An article Tuesday incorrectly reported change in the number of physicians willing to accept Medicare payments as payments in full. The figure declined from 60.8 percent in 1970 to 50.5 percent in 1976, but since then it has increased, to 53 percent in 1982.
Officials of the Health and Human Services Department's Health Care Financing Administration have been trying to figure out how to get more doctors to accept the standard government reimbursement as full payment for treating Medicare patients.

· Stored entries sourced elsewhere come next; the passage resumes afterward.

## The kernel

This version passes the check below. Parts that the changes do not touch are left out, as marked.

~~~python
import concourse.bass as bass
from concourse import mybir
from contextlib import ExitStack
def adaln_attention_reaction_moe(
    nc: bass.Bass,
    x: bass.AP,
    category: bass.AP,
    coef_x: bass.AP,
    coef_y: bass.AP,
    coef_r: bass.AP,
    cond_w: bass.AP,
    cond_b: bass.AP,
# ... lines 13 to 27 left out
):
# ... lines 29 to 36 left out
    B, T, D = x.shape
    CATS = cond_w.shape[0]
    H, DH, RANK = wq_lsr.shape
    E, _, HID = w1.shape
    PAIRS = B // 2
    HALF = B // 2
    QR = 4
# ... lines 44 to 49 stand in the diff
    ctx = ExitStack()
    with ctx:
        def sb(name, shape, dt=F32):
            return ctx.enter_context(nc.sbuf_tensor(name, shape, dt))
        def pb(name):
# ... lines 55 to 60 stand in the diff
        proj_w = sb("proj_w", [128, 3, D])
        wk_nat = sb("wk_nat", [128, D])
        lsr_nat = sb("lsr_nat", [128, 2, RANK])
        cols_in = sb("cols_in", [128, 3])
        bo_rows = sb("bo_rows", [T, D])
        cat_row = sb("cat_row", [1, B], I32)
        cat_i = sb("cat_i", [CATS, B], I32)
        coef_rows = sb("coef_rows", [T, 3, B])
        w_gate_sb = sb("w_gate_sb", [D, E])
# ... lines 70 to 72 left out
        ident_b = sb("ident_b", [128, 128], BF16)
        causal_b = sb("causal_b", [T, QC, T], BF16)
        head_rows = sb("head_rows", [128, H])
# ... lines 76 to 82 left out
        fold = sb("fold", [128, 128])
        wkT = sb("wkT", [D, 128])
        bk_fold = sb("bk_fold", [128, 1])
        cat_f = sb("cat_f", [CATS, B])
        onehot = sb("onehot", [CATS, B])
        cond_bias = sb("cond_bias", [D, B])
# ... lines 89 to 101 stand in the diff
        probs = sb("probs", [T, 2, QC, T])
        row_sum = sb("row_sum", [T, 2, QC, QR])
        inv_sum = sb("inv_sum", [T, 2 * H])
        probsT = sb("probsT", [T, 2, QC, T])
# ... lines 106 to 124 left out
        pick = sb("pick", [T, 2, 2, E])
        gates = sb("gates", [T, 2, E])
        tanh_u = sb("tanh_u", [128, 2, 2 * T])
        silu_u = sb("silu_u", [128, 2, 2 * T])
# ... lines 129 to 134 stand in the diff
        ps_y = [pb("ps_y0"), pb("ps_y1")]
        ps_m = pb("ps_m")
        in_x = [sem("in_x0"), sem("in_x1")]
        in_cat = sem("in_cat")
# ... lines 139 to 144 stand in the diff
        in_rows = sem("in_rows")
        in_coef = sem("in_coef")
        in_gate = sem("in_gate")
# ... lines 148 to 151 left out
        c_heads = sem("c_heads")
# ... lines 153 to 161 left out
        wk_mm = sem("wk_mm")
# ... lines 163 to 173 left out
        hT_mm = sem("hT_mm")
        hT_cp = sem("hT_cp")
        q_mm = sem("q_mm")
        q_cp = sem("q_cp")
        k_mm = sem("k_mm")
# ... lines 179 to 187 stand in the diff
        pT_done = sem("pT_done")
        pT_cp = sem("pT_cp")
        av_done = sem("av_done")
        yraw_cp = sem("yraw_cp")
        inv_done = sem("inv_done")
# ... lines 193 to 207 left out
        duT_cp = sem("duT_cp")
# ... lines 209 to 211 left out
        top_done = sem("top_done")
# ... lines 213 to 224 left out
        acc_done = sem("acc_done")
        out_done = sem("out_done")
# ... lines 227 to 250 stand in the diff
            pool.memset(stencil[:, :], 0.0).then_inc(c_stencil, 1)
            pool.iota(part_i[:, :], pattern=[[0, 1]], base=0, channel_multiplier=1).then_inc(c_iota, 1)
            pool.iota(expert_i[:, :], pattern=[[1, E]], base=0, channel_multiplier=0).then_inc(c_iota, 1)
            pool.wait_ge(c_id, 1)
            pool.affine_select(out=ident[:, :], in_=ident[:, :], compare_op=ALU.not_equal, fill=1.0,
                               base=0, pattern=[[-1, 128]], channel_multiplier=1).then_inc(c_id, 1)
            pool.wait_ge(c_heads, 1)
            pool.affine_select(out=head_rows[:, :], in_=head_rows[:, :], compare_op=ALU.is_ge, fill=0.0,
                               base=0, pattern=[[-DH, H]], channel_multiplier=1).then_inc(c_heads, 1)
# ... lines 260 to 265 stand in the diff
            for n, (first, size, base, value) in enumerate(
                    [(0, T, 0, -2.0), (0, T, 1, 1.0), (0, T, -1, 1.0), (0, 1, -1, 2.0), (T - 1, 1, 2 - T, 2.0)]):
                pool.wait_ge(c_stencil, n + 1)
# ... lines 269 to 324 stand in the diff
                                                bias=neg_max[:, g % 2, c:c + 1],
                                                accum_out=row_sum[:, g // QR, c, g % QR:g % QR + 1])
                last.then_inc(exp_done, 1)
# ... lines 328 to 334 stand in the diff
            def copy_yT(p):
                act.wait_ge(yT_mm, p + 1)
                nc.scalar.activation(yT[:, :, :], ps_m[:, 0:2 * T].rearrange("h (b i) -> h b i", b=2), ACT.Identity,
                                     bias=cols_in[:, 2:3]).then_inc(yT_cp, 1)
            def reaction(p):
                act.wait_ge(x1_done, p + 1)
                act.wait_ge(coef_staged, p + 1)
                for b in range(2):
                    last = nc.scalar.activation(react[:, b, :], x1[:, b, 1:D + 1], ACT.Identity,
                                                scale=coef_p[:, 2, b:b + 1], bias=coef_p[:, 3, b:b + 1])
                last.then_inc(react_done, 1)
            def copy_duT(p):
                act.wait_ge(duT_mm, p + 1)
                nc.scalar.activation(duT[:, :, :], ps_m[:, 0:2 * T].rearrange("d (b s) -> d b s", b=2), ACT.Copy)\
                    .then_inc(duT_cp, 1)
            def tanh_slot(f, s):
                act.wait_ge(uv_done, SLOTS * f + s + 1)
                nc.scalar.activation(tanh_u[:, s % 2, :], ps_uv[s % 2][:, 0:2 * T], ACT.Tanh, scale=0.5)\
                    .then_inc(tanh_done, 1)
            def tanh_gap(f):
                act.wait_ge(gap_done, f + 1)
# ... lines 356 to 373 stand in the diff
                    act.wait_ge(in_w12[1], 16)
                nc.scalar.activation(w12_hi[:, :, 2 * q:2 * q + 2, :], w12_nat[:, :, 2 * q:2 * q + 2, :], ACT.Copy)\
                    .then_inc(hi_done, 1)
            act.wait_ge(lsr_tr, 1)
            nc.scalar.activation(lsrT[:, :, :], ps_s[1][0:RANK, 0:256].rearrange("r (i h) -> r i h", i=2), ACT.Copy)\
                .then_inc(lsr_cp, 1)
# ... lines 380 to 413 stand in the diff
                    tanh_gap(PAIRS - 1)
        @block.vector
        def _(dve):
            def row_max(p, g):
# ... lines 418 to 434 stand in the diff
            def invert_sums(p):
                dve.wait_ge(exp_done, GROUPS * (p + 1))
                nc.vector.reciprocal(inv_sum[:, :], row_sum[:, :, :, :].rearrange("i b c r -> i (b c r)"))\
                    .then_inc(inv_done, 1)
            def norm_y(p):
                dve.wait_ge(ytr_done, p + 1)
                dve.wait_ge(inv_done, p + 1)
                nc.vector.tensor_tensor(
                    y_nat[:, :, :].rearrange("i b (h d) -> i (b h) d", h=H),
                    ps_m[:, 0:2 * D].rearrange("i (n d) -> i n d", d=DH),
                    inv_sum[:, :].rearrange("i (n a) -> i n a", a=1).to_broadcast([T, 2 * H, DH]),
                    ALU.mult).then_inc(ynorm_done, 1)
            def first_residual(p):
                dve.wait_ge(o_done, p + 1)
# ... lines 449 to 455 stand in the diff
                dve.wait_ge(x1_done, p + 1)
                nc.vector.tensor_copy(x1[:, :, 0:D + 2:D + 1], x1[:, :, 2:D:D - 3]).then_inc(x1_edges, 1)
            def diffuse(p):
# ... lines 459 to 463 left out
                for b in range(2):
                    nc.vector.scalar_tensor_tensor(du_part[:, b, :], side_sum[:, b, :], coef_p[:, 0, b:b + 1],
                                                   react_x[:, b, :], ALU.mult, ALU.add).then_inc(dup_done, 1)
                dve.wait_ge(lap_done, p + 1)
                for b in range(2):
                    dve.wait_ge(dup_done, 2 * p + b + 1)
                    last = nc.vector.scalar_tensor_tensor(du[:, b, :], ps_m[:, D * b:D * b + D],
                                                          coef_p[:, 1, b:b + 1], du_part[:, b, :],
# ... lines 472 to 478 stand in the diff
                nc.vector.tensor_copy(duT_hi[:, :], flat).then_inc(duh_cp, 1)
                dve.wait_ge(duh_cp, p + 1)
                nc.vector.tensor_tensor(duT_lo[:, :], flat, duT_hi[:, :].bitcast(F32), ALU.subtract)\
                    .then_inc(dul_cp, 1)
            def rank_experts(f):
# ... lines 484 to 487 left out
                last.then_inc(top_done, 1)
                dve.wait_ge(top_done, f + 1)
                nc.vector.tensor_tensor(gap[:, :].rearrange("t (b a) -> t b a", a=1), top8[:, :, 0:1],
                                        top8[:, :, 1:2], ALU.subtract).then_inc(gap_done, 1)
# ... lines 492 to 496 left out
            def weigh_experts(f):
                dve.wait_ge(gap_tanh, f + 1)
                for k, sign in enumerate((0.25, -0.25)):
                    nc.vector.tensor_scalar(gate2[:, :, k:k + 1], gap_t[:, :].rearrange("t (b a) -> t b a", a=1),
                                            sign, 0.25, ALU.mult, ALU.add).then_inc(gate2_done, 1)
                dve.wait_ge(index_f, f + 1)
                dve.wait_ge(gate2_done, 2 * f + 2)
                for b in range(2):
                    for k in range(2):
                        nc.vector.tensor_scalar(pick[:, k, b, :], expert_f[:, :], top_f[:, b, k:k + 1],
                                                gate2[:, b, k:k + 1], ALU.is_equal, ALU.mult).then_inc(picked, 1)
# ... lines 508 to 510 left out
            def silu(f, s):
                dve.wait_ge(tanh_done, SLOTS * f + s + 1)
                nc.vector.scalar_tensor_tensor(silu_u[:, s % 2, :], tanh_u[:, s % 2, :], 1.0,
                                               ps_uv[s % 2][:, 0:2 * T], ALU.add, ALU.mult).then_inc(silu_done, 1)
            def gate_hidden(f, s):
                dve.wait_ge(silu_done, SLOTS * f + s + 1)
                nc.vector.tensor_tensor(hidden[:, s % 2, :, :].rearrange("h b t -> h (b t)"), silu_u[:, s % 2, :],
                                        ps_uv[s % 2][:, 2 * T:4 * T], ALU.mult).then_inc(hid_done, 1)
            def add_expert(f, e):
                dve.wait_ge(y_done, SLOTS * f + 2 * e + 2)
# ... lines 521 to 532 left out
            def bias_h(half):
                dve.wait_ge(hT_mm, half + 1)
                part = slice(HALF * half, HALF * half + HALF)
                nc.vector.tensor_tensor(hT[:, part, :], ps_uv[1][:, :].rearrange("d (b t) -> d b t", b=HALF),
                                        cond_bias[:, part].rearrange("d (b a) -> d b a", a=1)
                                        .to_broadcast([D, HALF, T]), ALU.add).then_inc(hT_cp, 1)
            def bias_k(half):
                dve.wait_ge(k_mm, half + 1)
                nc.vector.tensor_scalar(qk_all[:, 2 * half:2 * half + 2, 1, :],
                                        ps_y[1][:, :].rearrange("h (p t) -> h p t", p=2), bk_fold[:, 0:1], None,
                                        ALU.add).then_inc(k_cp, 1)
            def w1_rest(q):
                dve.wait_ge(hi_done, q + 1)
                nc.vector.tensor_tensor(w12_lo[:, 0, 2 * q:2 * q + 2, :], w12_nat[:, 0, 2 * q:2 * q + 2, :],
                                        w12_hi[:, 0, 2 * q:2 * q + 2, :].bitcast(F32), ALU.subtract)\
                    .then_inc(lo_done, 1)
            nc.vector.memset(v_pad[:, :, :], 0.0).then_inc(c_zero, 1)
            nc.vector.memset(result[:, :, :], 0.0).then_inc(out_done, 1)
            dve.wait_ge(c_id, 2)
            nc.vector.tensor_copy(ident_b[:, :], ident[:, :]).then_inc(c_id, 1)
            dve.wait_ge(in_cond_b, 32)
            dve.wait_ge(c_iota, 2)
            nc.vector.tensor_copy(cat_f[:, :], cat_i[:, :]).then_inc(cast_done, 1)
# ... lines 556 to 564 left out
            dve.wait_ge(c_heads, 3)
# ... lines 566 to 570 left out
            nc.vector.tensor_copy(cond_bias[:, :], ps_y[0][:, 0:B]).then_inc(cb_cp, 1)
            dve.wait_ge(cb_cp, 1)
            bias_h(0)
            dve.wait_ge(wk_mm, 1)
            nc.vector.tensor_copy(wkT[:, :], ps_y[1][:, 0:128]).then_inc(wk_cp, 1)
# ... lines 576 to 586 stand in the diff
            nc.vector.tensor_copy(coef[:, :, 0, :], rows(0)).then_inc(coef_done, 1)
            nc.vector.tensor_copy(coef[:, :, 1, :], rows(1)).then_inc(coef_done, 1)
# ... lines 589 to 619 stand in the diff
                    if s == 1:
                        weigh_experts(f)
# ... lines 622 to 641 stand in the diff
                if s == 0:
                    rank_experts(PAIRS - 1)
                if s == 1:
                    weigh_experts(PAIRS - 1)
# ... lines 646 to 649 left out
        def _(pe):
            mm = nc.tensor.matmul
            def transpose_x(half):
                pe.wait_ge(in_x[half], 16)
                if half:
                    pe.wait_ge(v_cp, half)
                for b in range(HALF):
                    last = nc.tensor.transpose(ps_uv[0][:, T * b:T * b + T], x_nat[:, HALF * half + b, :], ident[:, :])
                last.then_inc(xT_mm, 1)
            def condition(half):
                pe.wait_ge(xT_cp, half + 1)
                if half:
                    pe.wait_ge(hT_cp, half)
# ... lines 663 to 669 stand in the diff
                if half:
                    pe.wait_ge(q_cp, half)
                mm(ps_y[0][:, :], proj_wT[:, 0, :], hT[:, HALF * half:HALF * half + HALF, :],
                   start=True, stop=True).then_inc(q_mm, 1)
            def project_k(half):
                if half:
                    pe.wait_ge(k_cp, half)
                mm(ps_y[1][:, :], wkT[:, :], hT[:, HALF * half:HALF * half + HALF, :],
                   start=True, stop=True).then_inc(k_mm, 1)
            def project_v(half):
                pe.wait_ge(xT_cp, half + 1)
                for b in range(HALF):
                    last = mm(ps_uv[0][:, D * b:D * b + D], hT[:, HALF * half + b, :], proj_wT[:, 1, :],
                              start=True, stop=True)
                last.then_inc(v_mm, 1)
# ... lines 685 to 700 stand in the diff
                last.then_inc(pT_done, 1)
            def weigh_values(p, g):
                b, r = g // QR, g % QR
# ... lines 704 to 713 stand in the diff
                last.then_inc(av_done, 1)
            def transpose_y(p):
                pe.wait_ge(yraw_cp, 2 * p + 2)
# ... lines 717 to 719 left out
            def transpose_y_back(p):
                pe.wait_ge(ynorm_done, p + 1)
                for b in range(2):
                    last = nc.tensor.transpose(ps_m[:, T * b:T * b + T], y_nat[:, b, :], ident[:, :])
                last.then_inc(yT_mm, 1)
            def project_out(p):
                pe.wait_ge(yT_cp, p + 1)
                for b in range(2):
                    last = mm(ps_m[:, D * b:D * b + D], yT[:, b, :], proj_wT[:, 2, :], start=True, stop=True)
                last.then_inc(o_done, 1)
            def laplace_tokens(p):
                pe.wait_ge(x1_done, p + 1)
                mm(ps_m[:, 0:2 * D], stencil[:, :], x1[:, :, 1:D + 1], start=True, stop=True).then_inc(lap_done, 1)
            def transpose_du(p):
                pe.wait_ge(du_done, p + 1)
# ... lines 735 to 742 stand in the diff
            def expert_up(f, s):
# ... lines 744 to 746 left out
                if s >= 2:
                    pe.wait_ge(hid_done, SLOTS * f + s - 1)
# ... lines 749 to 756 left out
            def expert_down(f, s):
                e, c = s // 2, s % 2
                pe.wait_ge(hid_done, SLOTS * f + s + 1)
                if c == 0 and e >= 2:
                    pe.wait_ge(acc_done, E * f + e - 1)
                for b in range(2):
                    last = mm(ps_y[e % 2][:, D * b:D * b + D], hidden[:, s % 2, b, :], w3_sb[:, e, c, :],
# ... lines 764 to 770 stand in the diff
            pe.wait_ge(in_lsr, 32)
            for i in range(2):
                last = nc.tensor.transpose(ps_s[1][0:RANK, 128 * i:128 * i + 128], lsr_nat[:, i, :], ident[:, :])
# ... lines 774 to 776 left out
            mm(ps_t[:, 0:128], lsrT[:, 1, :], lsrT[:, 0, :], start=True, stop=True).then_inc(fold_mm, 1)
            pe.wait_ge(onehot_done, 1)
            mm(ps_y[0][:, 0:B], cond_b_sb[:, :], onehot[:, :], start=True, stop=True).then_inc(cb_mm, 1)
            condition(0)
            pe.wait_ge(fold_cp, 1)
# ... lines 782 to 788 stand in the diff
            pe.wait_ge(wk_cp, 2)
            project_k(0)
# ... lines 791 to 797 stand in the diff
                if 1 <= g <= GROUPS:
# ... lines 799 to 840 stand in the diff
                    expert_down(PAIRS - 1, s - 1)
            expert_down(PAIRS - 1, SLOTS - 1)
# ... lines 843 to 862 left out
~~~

Doctors with Medicare patients can choose, patient by patient, how to get paid. They can "accept assignment"--that is, accept the standard Medicare fee as payment in full--or they can bill the patient, usually for more.
The patient then must pay the doctor directly and seek reimbursement from Medicare and his own health insurance plan, if he has one. The reimbursement is often less than the doctor's bill.
Government health officials say the percentage of doctors willing to accept "assigned" payments has been decreasing steadily. Ten years ago, doctors accepted assignment for 60 percent of all Medicare claims. Today, the figure is 50 percent.
One suggestion for raising that percentage is to force them to choose one payment method for all their Medicare patients. The National Commission on Social Security Reform has recommended that doctors be required to decide each year whether to get in or out of the program.
The HCFA had the Center for Health Economics Research in Boston study the probable outcome of such a requirement. It predicted that the assignment rate would fall another 10 percent, forcing more older patients to pay more.
Which doctors generally accept assignment? Studies show that they are usually general practitioners and family doctors, who generally charge lower fees. They also are likely to be taking care of poor patients who have no prospect of coming up with more cash. Those who most often reject the standard reimbursement are specialists and other doctors who can command higher fees. FIXED PRICE FOR CARE . . . There is competition now in selling health care in most cities. With federal encouragement, scores of medical groups are offering most of the medical and hospital care an individual or family needs for a fixed price per month.
The idea is that these plans will avoid hospitalizing their subscribers unnecessarily, so they can end their year with a profit--and help keep the nation's health-care costs down. And by federal law, large employers must offer their employes a choice of traditional health insurance and membership in a fixed-price plan.
HHS officials are finding that the jury is still out on whether the new plans will save money in the long run. Arthur D. Little Inc. made a computer analysis for the HCFA of employe benefit plans at the American Can Co., at General Mills in Minneapolis, at a third, unidentified company, in a Teamsters' pension fund in Houston and in the Mendocino County, Calif., school system.
According to Health Policy Week, the study found that the fixed-price plans seemed cost-effective for their subscribers. But the sicker employes have been sticking with or shifting into traditional fee-for-service insurance plans. The outcome might be to make these plans more expensive. ONWARD AND UPWARD . . . Artificial-kidney machines, heart-lung machines, heart pacemakers, radioisotopes--the list of new medical technologies grows ever longer and more expensive. Technology, it is often said, is one of the main forces driving health costs upward and HHS up the wall.
But a recent publication of the American Enterprise Institute for Public Policy Research warns against pinning the responsiblity on technology alone.
It says the increase also reflects the nation's progress in covering the costs of illness with health insurance, including Blue Cross, Blue Shield, private carriers and Medicare and Medicaid.
Medical research and medical insurance are intertwined in a steep upward cost spiral, said Burton Weisbrod, professor of economics at the University of Wisconsin, in "Economics and Medical Research."
The federal government, through HHS, is playing a clear role, he said: financing most of the country's medical research, then having to provide a large share of the payments for the new treatments that research produces.